A/N: You know how I say you shouldn't ask about these random one shots? You can ask about the other ones, now. This one has no explanation.
Bonus points to the people that get the reference to the Cena/Edge hotel promo.
"I'll take a Miller High Life, please," Ken Kennedy told the waitress as she handed him a menu.
"I'll have a Bud Lite," Jericho ordered as he took his menu from the waitress.
"Whoa, whoa, whoa," Kennedy interrupted, "this is Wisconsin. Better yet, this is Green Bay, Wisconsin. We don't believe in that Budweiser junk. Give him a Miller Lite."
"That's great because we don't even carry Budweiser here," the waitress informed the three men. "And for you?" she asked, turning to Edge.
"I'll have a mimosa, if it's not too much trouble," Edge smiled.
Kennedy and Jericho stared at Edge with dropped jaws.
"A…mimosa?" Kennedy reiterated, not exactly understanding why Edge would order such a drink.
"Yes, a mimosa," Edge nodded. The waitress confirmed their order and went to get it as the three men mulled over the menu.
"Edge, you're in a sports bar for the Packers game. Why couldn't you order a more…I don't know, manly alcoholic beverage?" Kennedy asked, getting embarrassed in his hometown.
"Ken, you know that I don't care much for football. It's hockey for pussies," Edge said, but said it quietly enough so he would not offend any fellow football fans nearby.
"Pussies? Pussies? When Brett Favre threw that forty-seven yard touchdown pass just mere days after his father died, was he being a pussy? Are you a pussy when you get slammed to the ground by a three hundred pound man with more force than a Chokeslam from Hell with nothing to cushion your fall but the dreaded frozen tundra? No, you're not," Kennedy ranted, garnering stares from curious onlookers. Some looked at him as if he was crazy. Others looked at him as if he was a motivational speaker giving a beautiful speech about self empowerment.
"Where's the weapons? Where's the sticks?" Edge asked.
"I'll tell you where the sticks are," Jericho muttered under his breath, merely trying to be a jackass.
"Sorry, Ken, I'm from Canada. I believe in hockey. I don't believe in football unless it's the CFL."
"The CFL? Now that's for pussies," Kennedy said.

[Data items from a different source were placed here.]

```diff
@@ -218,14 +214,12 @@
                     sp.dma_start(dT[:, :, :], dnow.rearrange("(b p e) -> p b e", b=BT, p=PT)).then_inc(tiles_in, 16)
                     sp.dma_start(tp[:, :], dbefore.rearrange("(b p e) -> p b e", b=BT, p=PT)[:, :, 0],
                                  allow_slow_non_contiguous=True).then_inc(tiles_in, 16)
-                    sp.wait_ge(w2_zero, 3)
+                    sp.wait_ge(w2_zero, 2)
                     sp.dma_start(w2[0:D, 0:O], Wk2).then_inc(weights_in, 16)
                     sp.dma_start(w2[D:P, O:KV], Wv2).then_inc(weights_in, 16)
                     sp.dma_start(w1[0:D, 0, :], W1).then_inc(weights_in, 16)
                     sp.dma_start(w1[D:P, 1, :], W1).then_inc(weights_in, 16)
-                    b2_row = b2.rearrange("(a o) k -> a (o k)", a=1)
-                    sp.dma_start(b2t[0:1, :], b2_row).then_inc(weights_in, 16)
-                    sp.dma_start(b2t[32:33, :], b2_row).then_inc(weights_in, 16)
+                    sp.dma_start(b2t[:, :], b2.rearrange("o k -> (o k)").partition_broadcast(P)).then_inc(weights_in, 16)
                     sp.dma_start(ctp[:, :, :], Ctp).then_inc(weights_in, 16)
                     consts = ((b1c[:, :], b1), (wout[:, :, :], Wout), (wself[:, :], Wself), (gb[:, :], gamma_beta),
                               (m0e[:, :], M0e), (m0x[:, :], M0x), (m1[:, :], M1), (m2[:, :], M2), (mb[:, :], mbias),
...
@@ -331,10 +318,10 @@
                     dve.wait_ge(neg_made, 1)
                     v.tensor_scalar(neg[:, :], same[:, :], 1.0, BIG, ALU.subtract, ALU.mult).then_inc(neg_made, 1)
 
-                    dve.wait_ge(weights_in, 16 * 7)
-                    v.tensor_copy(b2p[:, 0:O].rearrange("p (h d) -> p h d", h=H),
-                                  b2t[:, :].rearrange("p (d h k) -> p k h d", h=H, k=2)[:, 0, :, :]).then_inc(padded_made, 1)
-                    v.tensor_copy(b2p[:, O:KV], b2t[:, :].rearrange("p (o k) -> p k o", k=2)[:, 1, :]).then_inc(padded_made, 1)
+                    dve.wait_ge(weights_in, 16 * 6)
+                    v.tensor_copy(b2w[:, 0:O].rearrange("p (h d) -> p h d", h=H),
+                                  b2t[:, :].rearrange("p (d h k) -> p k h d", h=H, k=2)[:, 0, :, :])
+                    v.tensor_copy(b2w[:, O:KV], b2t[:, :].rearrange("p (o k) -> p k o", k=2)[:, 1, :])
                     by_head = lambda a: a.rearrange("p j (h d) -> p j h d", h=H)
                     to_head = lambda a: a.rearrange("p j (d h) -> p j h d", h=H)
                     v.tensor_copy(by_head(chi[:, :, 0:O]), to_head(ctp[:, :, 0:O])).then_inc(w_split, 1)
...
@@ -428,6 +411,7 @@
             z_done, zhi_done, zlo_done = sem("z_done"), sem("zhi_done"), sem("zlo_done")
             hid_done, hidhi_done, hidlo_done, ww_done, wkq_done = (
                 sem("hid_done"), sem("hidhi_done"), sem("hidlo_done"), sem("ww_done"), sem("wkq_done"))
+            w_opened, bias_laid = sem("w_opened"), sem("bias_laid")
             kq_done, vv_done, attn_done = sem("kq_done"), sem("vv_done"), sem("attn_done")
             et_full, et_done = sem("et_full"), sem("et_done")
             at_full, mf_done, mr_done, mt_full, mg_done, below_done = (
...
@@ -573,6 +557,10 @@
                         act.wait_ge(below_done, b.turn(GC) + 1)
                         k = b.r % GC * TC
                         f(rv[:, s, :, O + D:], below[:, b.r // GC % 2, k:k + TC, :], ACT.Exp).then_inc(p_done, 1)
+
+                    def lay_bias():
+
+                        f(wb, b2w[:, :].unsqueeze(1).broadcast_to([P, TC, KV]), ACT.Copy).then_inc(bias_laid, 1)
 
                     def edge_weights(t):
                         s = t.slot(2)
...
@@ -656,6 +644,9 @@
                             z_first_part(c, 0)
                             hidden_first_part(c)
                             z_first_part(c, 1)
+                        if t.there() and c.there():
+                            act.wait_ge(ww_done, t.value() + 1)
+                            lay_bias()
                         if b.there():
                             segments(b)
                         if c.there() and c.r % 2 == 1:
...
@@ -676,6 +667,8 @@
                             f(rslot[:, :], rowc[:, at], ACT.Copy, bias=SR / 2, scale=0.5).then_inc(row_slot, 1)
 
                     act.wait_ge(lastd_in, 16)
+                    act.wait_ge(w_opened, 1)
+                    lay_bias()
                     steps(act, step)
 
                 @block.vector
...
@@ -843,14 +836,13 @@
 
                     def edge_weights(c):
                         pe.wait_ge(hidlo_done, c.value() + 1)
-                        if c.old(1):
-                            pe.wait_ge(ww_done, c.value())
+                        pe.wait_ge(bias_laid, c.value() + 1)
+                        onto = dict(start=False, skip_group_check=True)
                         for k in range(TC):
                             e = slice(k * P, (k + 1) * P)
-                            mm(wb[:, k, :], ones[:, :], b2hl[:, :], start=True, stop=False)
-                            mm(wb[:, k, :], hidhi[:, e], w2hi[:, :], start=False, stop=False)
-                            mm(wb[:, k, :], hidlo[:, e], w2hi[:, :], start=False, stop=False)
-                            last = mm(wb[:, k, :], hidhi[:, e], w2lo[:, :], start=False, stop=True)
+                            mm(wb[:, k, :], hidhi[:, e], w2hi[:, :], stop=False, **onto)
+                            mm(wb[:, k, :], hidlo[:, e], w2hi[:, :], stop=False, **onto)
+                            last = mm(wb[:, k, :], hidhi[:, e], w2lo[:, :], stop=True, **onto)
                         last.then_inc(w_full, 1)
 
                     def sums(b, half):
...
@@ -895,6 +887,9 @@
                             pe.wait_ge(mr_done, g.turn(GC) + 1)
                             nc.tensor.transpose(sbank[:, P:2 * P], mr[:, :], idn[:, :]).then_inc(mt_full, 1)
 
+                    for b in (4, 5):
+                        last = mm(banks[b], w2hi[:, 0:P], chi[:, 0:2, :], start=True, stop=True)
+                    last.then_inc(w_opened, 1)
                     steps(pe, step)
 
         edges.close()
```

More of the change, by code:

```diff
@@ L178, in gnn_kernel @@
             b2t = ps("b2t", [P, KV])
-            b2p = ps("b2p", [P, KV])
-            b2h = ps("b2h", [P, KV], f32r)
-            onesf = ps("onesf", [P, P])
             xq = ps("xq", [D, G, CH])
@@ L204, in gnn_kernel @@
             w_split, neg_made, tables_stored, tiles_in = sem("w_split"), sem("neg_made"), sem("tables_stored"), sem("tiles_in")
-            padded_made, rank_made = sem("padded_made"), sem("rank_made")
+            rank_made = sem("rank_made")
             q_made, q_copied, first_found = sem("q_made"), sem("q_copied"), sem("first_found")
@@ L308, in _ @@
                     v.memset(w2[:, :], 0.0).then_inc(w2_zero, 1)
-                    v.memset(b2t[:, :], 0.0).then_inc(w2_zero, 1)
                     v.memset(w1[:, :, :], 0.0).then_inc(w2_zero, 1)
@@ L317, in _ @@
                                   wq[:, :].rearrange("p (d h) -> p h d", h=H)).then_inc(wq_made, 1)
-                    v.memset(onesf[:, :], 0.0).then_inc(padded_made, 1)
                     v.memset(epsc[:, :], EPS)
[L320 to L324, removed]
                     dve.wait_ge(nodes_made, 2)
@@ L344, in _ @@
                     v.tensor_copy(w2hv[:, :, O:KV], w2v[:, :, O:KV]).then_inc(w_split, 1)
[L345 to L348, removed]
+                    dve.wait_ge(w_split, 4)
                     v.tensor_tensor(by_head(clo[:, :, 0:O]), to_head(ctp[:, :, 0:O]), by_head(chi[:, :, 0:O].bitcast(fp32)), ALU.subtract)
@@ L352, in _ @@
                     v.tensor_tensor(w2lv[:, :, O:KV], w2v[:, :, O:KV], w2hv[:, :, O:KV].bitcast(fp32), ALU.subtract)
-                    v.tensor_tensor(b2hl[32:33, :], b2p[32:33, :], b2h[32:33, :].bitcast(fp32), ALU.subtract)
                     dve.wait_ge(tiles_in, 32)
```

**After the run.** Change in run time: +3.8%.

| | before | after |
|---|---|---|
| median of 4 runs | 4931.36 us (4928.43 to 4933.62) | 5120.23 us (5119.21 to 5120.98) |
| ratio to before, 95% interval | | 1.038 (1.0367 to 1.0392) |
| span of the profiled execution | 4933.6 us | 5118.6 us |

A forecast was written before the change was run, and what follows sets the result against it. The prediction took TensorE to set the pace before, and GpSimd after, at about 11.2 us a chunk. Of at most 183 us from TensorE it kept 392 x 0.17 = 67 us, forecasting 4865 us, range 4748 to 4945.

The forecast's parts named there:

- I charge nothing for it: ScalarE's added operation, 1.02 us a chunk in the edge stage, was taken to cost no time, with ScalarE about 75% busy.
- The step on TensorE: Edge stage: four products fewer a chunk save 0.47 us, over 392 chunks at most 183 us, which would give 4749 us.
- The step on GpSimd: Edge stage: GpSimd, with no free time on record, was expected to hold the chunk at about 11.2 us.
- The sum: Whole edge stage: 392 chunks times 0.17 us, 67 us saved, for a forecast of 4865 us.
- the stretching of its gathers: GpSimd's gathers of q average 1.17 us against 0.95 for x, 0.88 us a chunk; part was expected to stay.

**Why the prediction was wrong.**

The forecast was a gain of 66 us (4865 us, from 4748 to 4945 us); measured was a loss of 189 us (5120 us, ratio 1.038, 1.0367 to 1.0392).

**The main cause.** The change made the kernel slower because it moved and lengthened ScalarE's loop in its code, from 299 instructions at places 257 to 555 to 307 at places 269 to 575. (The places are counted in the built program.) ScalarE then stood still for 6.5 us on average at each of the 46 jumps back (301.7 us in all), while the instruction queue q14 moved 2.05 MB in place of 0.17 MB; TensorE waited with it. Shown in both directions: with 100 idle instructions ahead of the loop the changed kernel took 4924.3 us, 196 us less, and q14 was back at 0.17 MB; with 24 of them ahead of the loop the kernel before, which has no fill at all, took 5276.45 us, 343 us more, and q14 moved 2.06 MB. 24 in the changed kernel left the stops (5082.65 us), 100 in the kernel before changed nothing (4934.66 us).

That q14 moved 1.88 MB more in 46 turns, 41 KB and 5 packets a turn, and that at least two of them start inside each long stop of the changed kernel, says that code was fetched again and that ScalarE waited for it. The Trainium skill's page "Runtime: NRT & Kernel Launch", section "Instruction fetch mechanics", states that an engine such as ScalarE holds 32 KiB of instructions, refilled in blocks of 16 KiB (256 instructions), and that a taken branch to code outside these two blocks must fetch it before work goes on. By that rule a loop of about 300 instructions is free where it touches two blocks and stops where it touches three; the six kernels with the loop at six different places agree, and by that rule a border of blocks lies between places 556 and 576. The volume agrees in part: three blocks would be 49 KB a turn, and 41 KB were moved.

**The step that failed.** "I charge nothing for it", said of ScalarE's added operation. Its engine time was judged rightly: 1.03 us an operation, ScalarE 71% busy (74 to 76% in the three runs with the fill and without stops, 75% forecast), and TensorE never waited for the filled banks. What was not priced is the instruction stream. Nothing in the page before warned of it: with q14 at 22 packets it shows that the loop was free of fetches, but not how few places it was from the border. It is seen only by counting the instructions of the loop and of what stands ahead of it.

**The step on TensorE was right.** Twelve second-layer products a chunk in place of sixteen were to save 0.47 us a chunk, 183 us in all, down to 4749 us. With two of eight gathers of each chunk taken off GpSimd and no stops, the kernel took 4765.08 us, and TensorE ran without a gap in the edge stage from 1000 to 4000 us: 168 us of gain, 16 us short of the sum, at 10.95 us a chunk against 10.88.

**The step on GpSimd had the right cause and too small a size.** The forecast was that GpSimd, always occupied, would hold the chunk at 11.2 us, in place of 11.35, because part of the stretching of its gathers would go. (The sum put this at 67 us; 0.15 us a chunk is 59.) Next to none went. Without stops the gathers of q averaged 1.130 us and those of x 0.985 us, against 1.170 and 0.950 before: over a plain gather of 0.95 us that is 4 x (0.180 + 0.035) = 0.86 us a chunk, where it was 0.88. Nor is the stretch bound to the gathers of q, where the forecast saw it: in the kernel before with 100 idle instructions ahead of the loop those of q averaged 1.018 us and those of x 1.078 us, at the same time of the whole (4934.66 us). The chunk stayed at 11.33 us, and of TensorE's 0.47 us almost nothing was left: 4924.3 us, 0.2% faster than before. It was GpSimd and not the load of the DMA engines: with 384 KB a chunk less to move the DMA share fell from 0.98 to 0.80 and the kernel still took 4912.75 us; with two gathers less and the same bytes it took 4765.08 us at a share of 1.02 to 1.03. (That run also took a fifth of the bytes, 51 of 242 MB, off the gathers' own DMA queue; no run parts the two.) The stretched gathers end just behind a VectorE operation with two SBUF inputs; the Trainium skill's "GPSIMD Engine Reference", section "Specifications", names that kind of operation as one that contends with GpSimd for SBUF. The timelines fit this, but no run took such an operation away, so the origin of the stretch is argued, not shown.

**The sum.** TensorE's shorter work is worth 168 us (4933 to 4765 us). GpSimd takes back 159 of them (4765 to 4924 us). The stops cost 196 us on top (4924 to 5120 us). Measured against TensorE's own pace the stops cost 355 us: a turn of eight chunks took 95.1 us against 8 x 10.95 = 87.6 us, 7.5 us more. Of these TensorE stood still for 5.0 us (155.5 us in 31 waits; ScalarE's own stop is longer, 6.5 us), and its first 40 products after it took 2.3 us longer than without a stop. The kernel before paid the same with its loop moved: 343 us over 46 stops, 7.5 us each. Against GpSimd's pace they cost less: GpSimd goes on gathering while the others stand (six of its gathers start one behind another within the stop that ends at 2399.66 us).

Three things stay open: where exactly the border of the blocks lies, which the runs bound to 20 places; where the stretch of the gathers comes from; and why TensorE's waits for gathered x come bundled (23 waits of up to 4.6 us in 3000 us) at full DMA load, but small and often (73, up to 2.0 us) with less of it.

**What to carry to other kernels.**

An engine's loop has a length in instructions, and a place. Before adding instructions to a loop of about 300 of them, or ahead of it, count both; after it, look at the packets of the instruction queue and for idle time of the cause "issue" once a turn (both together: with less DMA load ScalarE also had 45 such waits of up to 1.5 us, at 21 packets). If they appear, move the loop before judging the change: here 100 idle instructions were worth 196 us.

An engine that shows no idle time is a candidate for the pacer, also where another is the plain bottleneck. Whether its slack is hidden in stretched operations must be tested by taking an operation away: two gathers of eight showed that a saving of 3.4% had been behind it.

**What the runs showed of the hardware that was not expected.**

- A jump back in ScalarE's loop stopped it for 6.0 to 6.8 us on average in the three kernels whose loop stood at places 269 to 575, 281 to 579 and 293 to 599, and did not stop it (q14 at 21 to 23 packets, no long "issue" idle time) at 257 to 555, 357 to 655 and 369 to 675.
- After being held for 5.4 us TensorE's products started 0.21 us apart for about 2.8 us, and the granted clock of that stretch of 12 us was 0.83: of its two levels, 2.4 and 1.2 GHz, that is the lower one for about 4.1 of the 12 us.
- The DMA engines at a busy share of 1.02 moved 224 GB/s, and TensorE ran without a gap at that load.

"Here is your mimosa, sir," the waitress said, setting the orange drink on a coaster in front of Edge.
"Thanks, hun," Edge said, slipping her a five dollar bill.
"And your Millers," she said, giving Jericho and Kennedy their drinks and the tipped her. "Ready to order?"
"Uh…We'll take some nachos and cheese sticks to start off with," Kennedy ordered for the group.
Edge sipped on his mimosa and added, "Oh, would it be too much trouble for a sausage and cheese platter?"
"No, not at all. Your order will be right up."
"Unbelievable," Kennedy rolled his eyes. "This is a damn sports bar, not the Canadian froufrou club."
"I can have high class fun," Edge said.
As promised, the waitress quickly brought their items.
"Excuse me, gents, I need to use the little boys room," Edge said, getting up and leaving the table.
"Why are you so quiet tonight, Chris?" Kennedy asked, downing the rest of his beer.
"You know I think that this is the most peaceful place on earth, right?"
"Are you crazy?"
"I don't know. Watch this," Jericho grinned. He grabbed a butter knife and stabbed one of Edge's cheese wedges with it.
"Did I miss any of the game?" Edge asked, sitting down.
"Nah, pre-game is still on," Kennedy answered, munching on a cheese stick.
Edge spotted the knife in his cheese. "Alright, who cut the cheese?"
"You smelt it, you dealt it," Jericho answered.